Dengan empat orang anak yang masih kecil-kecil, kehidupan Ibu sangatlah sulit. Gaji pensiun janda yang ditinggalkan oleh almarhum ayah sebagai guru SD yang baru bertugas sepuluh tahun, tak mencukupi kebutuhan kami.
Untuk menambal kebutuhan keempat anaknya, Ibu biasa berjualan pecel dan pisang goreng pada sore hari.
A Bari, anak tertua, dan Teh Dini, anak kedua, dua-duanya masih duduk di kelas lima SD. Aku anak ketiga, baru kelas dua SD, dan Ati, adikku, baru bermur tiga tahun.
"Assalamu'alaikum!"
Tiba-tiba suara ibu terdengar. Kami berempat langsung menyambut kedatangannya,
"Wa'alaikumussalam warahmatullah!" pintu pun terbuka. Tatapan kami langsung tertuju ke tangan Ibu.

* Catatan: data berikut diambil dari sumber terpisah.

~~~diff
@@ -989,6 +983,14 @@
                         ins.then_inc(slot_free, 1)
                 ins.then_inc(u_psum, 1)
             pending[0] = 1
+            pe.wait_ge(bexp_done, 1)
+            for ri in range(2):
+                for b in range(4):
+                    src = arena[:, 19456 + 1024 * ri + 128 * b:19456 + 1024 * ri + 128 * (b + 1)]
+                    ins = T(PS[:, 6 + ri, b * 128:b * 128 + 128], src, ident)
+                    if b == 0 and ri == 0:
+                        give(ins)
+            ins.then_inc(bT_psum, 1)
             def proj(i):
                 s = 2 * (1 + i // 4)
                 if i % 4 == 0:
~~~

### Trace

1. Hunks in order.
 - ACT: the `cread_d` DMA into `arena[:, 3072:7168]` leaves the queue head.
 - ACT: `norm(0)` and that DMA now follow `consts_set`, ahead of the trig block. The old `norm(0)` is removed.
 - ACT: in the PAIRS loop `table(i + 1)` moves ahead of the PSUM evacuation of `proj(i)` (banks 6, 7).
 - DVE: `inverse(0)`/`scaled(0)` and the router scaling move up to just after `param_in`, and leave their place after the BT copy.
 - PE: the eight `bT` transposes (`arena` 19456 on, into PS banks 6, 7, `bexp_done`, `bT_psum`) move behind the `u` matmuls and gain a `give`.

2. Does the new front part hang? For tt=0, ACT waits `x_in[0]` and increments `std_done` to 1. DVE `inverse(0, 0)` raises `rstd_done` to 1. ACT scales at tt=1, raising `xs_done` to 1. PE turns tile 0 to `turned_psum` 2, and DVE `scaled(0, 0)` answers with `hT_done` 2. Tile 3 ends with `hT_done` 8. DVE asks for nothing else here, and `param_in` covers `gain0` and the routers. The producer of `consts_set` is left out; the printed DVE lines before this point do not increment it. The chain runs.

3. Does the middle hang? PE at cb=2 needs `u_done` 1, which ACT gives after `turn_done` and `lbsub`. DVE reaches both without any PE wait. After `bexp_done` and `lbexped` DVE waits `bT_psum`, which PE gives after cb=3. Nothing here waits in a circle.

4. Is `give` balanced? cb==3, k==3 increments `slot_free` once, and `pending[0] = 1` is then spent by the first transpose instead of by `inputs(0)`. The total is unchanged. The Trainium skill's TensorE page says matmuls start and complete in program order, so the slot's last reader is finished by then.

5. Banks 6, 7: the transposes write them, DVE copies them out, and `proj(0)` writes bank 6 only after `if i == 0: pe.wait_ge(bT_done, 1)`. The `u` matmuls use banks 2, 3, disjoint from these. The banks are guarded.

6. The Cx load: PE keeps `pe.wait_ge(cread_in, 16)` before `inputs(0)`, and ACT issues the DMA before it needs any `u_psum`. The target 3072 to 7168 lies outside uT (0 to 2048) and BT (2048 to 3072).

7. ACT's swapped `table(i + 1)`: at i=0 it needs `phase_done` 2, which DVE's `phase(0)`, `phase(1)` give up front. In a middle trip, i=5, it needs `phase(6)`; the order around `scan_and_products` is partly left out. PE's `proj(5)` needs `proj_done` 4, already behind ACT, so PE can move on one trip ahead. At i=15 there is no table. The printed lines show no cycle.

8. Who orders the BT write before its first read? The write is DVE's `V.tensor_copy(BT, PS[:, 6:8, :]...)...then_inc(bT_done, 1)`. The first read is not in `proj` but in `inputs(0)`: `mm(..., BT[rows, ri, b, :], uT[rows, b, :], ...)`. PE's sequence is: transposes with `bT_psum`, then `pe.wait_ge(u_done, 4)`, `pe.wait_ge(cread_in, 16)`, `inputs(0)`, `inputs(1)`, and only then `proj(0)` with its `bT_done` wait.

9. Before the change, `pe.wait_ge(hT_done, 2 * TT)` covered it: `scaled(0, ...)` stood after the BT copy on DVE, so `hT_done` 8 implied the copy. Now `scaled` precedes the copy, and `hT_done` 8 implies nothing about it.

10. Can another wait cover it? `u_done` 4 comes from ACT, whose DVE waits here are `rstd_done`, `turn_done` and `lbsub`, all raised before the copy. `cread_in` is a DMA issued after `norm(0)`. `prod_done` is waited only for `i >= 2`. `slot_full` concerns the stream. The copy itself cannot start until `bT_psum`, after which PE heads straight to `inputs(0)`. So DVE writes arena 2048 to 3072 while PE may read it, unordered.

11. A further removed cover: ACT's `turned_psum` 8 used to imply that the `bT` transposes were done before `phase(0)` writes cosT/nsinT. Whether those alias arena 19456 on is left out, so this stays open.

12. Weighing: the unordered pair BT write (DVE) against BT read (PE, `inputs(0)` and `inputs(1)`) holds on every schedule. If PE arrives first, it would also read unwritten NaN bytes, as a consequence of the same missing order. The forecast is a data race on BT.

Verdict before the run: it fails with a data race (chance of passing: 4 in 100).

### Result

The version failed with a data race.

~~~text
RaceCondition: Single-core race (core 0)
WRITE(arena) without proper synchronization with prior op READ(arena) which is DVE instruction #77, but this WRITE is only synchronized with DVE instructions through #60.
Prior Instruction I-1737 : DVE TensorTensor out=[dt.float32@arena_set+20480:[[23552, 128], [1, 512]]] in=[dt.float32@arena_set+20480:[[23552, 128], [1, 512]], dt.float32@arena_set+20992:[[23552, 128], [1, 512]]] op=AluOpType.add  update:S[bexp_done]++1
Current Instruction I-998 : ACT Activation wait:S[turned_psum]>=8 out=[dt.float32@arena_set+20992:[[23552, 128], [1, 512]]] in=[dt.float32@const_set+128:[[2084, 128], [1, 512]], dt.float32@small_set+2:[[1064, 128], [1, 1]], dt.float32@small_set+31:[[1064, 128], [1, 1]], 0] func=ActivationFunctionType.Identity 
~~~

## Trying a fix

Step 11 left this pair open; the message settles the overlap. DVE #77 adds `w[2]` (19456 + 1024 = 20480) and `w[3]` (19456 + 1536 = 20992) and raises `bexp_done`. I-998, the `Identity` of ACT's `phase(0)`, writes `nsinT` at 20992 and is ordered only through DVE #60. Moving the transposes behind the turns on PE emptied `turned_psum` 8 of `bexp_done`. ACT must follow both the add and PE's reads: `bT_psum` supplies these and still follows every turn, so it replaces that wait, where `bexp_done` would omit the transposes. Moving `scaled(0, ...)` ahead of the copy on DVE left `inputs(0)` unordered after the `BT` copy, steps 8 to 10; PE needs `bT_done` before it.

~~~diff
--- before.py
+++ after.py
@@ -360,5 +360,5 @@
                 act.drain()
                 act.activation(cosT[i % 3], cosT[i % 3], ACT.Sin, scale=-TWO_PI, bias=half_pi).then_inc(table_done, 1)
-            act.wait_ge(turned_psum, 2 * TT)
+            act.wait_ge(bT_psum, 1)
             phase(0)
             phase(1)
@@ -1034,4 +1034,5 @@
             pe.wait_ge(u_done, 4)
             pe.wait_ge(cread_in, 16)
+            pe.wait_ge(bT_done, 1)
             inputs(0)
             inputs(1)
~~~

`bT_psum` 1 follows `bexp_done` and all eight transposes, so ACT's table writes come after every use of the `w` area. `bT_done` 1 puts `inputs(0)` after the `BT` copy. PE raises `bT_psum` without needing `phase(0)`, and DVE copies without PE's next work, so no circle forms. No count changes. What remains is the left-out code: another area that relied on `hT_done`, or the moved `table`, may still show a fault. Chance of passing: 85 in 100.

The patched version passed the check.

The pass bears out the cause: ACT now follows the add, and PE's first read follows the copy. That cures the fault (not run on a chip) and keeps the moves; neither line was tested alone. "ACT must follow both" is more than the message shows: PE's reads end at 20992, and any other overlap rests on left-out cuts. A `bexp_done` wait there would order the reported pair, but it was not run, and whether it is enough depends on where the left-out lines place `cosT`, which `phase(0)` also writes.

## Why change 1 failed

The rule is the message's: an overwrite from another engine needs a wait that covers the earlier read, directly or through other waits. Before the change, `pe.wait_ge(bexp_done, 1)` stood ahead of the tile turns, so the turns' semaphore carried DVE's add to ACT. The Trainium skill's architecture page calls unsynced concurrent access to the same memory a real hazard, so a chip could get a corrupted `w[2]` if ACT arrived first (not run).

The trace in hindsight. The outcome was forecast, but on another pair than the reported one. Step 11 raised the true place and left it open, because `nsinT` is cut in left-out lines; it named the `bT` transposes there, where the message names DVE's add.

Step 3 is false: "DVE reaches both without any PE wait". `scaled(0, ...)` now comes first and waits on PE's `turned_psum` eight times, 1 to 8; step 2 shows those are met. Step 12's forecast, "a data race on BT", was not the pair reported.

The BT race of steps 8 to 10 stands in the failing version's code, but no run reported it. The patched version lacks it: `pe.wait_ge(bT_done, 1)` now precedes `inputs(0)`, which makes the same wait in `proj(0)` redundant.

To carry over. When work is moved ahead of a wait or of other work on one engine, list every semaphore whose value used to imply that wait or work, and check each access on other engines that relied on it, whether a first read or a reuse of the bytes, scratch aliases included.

"Ibu, lapaar!" Ati menggelendot manja.
Ibu segera menggendongnya, dan membawanya masuk ke dalam rumah. Tangan kanannya, menjinjing kresek hitam, oleh-oleh dari yang punya hajat.
"Duh, kasian. Nih, Ibu bawa makanan," ujarnya sambil menurunkan si bungsu dari gendongan, dan mendudukannya di atas tikar yang sudah robek di sana sini..
Tanpa banyak bicara, Ibu bergegas ke dapur, dan segera kembali dengan menenteng pisau dan empat buah piring plastik.
A Bari, Teh Dini, aku dan Ati, merubung ibu dengan penuh suka cita.